Records supplied Block Start
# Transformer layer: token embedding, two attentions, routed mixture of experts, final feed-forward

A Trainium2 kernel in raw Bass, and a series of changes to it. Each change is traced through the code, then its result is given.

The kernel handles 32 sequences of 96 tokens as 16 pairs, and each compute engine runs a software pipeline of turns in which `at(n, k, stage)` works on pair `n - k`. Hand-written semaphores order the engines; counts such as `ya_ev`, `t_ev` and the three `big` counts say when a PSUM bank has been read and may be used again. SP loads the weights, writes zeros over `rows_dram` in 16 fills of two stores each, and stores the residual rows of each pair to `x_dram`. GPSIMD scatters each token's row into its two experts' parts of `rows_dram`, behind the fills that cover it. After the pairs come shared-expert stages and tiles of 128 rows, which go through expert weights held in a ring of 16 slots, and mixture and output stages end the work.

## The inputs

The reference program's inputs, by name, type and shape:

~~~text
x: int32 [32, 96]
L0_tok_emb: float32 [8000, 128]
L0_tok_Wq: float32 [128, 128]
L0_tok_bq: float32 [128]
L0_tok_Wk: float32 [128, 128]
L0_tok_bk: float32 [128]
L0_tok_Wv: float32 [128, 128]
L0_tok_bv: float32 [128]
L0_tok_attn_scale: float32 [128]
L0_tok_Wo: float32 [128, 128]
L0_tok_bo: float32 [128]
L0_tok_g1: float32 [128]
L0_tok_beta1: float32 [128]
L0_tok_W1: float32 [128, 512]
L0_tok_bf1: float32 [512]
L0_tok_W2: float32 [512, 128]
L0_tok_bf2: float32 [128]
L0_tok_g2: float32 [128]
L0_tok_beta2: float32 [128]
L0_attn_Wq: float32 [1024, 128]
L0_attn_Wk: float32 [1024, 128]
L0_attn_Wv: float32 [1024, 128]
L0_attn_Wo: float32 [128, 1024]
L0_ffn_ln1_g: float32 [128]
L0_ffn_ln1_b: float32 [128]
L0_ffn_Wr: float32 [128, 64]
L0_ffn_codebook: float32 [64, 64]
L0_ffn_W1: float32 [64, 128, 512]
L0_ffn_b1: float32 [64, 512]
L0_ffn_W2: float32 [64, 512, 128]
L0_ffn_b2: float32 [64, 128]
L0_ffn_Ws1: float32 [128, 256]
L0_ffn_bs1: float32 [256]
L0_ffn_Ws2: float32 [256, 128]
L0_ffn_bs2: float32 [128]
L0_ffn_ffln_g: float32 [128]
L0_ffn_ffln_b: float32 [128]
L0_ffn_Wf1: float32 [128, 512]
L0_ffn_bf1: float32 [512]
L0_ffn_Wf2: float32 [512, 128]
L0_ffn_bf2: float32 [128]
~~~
Records supplied Block End
Exercise goal: Produce an exact copy of the lines from the one containing "L0_ffn_ffln_g: float32 [128]" through the final line of the data, both ends included, and only those.

Response to this task:
L0_ffn_ffln_g: float32 [128]
L0_ffn_ffln_b: float32 [128]
L0_ffn_Wf1: float32 [128, 512]
L0_ffn_bf1: float32 [512]
L0_ffn_Wf2: float32 [512, 128]
L0_ffn_bf2: float32 [128]
~~~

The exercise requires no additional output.